--- AIM OF THE EXERCISE ---
Retype word for word the lines of the data below, from the first to the one bearing "- The mechanism: Phase", with that one included.

Records from a data source:
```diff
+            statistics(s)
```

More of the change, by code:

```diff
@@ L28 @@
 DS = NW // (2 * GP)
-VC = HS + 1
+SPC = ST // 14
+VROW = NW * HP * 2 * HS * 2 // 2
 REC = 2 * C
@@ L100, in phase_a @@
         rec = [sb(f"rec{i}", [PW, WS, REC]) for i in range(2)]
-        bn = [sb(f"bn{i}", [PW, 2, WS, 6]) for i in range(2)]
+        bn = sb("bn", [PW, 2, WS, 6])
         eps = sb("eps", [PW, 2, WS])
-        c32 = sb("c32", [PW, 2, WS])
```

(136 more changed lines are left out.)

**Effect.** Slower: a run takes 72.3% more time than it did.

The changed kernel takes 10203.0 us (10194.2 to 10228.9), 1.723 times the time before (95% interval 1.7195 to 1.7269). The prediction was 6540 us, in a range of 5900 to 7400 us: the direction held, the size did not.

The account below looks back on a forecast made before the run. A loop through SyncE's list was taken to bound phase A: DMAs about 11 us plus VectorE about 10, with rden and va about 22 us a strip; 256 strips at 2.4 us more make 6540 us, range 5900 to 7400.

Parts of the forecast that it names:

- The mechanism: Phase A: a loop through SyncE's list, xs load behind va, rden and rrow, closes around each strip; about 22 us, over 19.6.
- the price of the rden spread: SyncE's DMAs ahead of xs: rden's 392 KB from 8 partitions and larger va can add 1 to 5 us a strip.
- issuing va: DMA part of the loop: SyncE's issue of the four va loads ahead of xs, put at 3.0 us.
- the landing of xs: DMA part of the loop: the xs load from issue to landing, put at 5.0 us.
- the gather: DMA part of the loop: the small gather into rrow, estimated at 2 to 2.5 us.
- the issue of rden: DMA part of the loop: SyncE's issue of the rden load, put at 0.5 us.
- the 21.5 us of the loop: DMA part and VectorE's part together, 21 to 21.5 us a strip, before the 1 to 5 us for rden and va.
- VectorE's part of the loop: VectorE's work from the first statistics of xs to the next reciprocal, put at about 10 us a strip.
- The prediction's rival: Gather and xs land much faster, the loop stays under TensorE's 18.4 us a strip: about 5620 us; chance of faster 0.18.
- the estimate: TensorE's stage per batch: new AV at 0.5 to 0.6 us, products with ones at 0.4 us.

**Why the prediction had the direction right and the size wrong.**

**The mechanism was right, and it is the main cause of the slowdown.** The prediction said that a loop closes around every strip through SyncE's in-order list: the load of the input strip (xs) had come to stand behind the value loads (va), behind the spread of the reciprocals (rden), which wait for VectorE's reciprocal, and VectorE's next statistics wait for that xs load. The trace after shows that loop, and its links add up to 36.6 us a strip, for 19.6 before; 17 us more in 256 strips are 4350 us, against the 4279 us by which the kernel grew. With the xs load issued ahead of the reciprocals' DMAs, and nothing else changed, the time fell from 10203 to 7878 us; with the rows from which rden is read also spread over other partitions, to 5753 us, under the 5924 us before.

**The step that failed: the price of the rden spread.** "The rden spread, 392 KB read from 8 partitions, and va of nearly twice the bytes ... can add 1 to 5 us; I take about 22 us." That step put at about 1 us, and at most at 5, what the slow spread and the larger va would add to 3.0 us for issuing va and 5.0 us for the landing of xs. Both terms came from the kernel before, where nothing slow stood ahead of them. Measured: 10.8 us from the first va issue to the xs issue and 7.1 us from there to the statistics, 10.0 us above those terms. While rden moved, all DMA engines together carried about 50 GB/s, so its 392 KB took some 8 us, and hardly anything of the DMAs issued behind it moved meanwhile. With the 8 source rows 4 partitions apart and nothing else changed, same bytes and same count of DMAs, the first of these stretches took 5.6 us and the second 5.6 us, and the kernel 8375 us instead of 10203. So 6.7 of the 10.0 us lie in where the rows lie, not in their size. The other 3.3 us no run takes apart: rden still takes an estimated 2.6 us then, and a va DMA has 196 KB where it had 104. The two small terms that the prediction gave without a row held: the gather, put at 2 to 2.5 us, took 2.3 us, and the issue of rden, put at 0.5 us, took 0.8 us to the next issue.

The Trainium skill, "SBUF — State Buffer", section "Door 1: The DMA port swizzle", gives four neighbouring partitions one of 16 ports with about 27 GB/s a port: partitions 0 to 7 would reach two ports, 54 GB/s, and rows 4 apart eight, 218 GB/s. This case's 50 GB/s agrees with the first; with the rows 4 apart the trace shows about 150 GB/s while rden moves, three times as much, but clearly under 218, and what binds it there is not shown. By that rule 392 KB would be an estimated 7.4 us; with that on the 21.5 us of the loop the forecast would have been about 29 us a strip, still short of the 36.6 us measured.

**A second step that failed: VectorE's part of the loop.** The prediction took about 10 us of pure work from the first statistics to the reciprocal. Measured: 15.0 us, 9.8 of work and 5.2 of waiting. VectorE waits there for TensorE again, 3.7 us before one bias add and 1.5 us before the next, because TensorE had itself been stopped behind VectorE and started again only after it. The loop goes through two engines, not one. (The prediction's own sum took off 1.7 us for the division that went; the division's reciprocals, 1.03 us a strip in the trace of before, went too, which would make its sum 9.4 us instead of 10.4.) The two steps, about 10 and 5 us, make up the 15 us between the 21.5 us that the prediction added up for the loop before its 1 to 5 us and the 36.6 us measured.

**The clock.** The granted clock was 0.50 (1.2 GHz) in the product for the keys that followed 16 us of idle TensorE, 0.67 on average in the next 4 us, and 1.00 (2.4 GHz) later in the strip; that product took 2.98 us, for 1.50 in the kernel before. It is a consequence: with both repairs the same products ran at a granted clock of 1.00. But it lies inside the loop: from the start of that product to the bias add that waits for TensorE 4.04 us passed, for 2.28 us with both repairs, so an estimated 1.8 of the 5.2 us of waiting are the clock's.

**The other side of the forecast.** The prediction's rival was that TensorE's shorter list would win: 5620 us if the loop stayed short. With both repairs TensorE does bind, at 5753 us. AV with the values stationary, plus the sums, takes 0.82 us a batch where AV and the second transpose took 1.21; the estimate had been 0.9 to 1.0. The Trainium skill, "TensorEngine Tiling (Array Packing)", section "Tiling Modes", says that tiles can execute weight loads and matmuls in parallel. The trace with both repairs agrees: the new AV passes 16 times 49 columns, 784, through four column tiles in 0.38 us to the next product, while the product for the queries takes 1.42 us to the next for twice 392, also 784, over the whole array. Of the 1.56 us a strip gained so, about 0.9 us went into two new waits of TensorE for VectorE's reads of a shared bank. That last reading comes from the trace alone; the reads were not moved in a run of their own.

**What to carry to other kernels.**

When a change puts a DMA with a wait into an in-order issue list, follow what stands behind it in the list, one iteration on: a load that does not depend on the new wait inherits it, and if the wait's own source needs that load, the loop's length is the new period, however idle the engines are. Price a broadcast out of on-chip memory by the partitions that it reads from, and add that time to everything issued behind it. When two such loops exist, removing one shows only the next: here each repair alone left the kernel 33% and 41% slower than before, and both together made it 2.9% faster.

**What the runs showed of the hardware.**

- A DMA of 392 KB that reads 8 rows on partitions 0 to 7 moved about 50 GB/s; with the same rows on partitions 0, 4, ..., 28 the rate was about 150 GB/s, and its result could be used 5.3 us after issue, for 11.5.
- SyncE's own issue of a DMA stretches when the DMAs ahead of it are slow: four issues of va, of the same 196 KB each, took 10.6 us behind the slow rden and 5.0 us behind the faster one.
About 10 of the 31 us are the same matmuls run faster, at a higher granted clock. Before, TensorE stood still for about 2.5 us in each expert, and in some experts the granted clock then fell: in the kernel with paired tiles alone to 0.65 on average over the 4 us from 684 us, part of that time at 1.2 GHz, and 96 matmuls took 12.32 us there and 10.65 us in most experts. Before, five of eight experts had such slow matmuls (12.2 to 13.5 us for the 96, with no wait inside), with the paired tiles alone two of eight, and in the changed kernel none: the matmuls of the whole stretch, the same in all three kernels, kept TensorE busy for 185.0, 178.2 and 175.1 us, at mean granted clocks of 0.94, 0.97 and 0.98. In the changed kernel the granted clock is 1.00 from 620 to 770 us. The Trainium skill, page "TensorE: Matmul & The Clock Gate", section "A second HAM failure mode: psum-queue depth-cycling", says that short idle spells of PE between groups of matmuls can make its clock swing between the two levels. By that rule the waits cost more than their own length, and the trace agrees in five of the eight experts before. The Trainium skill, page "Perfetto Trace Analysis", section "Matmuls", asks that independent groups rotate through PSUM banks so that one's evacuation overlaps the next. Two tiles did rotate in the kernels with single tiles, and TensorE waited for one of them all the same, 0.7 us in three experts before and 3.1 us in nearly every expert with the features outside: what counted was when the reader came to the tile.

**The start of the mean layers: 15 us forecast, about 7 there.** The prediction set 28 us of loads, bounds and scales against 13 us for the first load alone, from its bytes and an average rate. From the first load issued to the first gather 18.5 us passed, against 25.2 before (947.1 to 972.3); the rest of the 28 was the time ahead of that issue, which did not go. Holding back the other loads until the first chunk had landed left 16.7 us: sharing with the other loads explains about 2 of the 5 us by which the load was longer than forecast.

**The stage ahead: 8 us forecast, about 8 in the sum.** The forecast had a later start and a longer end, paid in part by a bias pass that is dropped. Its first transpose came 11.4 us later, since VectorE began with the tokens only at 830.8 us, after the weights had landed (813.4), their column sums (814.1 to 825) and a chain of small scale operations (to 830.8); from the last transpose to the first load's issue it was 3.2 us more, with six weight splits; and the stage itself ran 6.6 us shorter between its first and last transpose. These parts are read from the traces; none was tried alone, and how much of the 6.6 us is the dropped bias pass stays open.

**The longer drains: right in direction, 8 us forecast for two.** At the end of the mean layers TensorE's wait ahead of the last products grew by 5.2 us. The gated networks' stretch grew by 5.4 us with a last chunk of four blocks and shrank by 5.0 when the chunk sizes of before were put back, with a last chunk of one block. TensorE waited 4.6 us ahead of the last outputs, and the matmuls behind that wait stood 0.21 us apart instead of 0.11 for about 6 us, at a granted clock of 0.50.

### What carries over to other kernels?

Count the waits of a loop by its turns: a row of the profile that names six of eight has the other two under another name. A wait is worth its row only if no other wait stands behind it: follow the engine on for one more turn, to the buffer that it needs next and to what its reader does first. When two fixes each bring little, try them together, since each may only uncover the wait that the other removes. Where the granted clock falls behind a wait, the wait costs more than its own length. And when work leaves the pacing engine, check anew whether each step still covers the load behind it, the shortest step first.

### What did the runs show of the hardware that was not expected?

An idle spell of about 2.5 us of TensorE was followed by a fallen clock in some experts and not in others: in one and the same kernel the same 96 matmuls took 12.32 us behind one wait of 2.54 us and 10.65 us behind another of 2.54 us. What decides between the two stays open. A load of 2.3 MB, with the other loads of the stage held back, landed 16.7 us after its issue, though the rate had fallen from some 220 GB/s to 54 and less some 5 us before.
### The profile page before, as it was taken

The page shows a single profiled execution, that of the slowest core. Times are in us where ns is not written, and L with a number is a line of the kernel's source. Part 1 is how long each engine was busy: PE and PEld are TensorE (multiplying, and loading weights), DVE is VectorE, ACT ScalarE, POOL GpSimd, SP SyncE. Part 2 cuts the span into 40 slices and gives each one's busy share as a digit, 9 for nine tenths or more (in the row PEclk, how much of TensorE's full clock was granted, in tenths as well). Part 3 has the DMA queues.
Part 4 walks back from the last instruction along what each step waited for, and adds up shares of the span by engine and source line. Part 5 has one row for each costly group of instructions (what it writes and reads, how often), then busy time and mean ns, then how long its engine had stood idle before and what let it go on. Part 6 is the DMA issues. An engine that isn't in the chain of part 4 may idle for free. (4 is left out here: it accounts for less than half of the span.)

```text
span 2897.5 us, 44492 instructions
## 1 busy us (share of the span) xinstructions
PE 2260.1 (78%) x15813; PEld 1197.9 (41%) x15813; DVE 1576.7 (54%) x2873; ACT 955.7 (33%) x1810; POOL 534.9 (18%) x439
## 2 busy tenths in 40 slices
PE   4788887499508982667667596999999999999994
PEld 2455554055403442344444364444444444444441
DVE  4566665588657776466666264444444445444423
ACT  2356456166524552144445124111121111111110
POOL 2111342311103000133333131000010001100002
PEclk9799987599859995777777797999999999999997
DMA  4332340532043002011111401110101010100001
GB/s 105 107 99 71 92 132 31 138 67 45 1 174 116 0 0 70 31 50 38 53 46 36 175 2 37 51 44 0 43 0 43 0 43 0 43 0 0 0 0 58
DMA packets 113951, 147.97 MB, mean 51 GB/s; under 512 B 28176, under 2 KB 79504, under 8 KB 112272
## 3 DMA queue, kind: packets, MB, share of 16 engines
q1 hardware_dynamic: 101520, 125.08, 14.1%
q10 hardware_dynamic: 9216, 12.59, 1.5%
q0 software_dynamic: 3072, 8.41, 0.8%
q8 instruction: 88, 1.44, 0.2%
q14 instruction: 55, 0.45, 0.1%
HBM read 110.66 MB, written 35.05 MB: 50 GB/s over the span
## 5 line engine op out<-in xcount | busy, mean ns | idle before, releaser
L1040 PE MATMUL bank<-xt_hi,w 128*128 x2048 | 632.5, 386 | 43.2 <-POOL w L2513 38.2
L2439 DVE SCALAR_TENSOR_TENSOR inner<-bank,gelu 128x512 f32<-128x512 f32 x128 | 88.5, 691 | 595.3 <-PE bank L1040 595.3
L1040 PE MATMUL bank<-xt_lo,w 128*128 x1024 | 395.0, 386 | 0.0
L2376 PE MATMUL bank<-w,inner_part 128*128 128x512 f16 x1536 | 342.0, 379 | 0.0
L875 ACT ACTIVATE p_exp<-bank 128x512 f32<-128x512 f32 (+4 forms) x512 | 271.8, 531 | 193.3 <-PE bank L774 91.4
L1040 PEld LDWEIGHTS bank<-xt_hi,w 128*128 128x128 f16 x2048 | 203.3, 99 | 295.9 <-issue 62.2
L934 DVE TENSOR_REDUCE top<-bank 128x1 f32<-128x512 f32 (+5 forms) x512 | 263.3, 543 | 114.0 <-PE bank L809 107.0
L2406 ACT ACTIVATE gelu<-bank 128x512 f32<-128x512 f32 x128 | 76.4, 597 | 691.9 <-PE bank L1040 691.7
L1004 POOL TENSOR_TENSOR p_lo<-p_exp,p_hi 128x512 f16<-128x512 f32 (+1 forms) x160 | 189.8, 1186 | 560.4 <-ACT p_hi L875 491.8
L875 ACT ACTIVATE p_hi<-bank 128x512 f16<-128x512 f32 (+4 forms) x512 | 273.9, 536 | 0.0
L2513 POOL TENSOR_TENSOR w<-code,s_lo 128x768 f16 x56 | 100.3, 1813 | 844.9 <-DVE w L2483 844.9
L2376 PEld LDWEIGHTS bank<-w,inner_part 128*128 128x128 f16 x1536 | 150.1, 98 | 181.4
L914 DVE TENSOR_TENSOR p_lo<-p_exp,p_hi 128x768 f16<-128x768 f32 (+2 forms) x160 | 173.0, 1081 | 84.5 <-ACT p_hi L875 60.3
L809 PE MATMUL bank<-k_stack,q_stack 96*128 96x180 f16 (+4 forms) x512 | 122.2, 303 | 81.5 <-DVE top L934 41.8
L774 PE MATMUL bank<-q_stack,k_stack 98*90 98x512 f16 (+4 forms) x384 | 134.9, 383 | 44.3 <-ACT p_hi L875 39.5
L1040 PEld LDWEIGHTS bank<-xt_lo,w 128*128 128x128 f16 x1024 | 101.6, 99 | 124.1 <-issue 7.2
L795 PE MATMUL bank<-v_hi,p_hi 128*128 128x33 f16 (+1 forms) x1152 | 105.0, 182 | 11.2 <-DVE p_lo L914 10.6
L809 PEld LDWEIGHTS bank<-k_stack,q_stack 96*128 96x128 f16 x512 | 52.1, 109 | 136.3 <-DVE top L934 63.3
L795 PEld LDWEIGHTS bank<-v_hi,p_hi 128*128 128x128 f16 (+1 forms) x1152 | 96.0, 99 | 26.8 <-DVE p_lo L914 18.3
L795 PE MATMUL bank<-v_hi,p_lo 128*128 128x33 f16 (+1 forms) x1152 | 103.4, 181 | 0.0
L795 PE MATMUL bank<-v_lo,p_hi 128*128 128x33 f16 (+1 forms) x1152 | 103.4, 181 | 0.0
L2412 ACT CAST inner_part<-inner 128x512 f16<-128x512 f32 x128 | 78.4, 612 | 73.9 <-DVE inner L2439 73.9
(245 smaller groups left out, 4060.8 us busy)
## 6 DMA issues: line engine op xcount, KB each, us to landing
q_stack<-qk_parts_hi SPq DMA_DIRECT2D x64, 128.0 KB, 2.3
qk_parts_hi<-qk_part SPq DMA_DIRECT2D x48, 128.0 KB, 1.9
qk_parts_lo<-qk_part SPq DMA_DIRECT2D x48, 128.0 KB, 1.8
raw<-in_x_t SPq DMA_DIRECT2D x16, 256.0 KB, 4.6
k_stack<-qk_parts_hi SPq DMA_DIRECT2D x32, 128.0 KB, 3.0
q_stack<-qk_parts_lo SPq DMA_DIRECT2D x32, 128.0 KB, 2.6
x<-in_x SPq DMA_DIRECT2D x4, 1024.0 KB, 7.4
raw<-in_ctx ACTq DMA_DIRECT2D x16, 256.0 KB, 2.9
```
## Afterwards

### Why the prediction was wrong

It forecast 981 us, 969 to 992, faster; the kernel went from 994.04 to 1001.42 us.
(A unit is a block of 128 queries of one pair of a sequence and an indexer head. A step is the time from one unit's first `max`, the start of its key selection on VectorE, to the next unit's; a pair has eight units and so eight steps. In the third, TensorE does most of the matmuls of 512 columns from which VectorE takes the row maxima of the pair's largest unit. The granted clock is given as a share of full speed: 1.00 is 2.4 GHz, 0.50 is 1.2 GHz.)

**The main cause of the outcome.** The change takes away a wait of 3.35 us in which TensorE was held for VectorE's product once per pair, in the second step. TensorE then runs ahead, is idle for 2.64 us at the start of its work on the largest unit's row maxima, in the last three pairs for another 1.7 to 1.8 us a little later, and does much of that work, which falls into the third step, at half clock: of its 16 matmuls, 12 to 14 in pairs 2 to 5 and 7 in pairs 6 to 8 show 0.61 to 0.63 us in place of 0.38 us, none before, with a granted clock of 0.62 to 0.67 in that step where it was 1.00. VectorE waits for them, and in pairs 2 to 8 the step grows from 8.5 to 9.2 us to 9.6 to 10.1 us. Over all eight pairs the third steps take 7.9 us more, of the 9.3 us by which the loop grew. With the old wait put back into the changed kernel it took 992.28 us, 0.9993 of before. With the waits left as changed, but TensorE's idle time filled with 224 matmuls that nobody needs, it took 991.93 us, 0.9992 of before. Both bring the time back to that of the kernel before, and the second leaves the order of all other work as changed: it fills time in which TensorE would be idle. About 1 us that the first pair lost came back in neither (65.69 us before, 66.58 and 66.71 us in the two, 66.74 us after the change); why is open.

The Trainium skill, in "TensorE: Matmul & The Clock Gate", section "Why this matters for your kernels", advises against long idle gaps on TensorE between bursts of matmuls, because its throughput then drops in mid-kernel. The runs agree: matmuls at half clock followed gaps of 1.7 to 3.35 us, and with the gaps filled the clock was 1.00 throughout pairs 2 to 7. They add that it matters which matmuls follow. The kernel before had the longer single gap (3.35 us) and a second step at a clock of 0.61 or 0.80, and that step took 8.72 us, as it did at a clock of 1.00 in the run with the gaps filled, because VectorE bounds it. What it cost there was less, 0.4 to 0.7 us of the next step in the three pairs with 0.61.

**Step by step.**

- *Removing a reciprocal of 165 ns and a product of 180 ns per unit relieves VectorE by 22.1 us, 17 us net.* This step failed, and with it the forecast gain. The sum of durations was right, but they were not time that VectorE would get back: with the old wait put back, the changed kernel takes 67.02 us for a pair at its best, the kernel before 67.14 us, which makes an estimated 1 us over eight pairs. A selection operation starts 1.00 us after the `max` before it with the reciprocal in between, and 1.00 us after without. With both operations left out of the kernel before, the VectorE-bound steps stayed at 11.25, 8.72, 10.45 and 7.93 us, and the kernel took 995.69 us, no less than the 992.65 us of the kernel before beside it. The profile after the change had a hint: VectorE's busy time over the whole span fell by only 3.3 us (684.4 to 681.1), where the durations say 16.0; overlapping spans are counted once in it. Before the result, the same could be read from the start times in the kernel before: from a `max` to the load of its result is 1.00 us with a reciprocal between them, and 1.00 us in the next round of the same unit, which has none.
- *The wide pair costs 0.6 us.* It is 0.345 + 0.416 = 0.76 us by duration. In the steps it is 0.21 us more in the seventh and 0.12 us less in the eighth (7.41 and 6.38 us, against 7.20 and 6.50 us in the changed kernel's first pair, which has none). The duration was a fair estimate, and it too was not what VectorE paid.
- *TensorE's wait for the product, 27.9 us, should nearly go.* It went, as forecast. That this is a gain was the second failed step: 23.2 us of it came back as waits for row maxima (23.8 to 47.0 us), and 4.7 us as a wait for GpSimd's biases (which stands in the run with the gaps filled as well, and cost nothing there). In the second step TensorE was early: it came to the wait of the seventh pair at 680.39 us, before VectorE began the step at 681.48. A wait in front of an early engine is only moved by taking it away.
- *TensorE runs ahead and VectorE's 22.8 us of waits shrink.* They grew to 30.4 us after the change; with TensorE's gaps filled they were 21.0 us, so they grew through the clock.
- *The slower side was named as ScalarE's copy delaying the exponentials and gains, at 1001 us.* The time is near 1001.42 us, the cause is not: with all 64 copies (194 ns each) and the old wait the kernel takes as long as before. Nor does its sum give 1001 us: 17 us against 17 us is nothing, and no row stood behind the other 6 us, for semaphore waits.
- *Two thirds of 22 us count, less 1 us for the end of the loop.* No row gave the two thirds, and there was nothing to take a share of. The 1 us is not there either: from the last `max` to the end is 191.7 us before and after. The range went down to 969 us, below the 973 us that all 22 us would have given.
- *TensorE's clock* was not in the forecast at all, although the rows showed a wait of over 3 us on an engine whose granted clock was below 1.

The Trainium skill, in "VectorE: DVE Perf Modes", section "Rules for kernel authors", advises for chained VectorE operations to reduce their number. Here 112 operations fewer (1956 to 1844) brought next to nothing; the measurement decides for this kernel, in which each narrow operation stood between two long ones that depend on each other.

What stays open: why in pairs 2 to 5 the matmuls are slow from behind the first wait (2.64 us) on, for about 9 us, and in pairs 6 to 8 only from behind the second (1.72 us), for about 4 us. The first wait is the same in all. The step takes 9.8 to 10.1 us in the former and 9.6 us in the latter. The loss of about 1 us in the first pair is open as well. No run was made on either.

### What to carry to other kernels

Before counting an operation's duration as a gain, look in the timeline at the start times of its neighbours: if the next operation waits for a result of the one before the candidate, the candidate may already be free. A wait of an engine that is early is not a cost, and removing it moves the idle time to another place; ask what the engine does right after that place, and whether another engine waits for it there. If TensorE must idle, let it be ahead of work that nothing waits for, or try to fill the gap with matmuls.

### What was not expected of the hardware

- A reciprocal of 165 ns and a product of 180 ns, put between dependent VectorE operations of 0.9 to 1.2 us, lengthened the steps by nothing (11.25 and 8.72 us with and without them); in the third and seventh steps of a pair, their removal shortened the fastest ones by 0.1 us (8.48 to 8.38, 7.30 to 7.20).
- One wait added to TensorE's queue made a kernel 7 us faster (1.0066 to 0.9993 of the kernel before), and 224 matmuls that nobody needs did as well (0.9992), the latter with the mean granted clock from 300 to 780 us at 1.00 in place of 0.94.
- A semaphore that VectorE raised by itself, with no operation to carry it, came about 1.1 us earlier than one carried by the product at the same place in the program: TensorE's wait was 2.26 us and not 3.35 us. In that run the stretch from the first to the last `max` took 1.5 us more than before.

--- TASK RESULT ---
```diff
+            statistics(s)
```

More of the change, by code:

```diff
@@ L28 @@
 DS = NW // (2 * GP)
-VC = HS + 1
+SPC = ST // 14
+VROW = NW * HP * 2 * HS * 2 // 2
 REC = 2 * C
@@ L100, in phase_a @@
         rec = [sb(f"rec{i}", [PW, WS, REC]) for i in range(2)]
-        bn = [sb(f"bn{i}", [PW, 2, WS, 6]) for i in range(2)]
+        bn = sb("bn", [PW, 2, WS, 6])
         eps = sb("eps", [PW, 2, WS])
-        c32 = sb("c32", [PW, 2, WS])
```

(136 more changed lines are left out.)

**Effect.** Slower: a run takes 72.3% more time than it did.

The changed kernel takes 10203.0 us (10194.2 to 10228.9), 1.723 times the time before (95% interval 1.7195 to 1.7269). The prediction was 6540 us, in a range of 5900 to 7400 us: the direction held, the size did not.

The account below looks back on a forecast made before the run. A loop through SyncE's list was taken to bound phase A: DMAs about 11 us plus VectorE about 10, with rden and va about 22 us a strip; 256 strips at 2.4 us more make 6540 us, range 5900 to 7400.

Parts of the forecast that it names:

- The mechanism: Phase A: a loop through SyncE's list, xs load behind va, rden and rrow, closes around each strip; about 22 us, over 19.6.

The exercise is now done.